Als Vorbild für den Hunnenkönig des Epos diente niemand geringerer als Attila der Hunnenkönig, so genannte „Geisel Gottes“. Den kennen die meisten dann doch aus dem Geschichtsunterricht. Attila herrschte von 434-453 über das Volk der Hunnen. Das Machtzentrum lag in Ungarn und von dort aus kontrollierten die Hunnen die Gebiete an der Donau. Zahlreiche Völker waren Attila tributpflichtig, was in einem anderen Heldenlied thematisiert wird.

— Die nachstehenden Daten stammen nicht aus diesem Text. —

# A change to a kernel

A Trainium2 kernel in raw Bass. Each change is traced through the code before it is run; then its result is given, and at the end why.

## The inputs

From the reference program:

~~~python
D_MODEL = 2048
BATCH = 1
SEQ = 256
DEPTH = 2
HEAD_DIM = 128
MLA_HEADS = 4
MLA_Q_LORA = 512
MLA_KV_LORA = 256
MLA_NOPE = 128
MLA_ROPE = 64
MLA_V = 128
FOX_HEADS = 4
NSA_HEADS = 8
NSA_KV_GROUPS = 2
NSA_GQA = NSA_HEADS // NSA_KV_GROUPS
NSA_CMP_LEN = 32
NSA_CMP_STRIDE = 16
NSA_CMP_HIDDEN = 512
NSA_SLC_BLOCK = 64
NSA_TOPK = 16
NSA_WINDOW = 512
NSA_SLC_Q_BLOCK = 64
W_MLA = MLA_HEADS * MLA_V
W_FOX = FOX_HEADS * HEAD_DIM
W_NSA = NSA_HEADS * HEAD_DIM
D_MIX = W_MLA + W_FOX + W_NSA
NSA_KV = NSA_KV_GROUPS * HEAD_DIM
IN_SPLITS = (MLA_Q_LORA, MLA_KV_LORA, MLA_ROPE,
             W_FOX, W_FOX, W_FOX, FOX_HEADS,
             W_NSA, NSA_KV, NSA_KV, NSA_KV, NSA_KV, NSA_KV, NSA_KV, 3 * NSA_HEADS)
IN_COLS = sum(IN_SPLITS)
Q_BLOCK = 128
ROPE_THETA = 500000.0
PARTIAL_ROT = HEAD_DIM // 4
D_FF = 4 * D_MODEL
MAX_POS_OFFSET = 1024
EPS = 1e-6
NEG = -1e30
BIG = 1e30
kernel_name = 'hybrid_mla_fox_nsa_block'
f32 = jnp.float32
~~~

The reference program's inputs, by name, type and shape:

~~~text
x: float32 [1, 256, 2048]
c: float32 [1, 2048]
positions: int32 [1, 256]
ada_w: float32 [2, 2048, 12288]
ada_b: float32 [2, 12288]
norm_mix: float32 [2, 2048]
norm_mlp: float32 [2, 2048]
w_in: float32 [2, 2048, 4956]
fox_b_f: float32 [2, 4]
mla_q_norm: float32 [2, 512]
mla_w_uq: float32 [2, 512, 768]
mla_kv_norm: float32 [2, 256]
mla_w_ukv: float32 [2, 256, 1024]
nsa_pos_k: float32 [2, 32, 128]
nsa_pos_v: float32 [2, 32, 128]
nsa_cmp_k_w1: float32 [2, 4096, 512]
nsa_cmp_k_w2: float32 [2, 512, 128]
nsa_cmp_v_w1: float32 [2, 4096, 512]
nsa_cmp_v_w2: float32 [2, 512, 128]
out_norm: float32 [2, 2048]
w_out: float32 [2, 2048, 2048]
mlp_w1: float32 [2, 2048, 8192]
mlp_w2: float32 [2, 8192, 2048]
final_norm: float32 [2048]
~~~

Im Walthariuslied werden die drei adeligen Kinder Walther, Hildegrund und Hagen als Geisel neben Goldzahlungen als Sicherheit für die Unterwerfung ihrer Heimat ins Hunnenland gebracht. Auch hier spielt König Eztel eine Rolle. Aber zurück zu Attila. Dieser hatte nämlich einen Bruder namens Bleda, der im Nibelungenlied ebenfalls genannt wird, allerdings unter dem Namen „Blödel“. Das Epos verschweigt was aus Blödel geworden ist, den historischen Quellen ist es bekannt. Attila ließ Bleda ermorden. Gegen die Herrschaft der Hunnen regte sich in Europa vermehrt Widerstand und das veranlasste Attila 451 in Gallien einzufallen. Allerdings schlossen sich einige Völker unter Aetius gegen Attila zusammen und es kam zur berühmten Schlacht auf den Katalaunischen Feldern. Der Hunnenkönig musste sich geschlagen geben und zog weiter nach Italien gegen Rom. Hier half nur eine Intervention von Papst Leo, der ihn zum Rückzug bewegen konnte. Während Attila einen Kriegszug gegen das ebenfalls tributpflichtige Ostrom plante, verstarb er. In der Nacht als der Hunnenkönig starb, war eine weiteres historisches Vorbild für eine der Sagengestalten anwesend – die Germanin Ildico.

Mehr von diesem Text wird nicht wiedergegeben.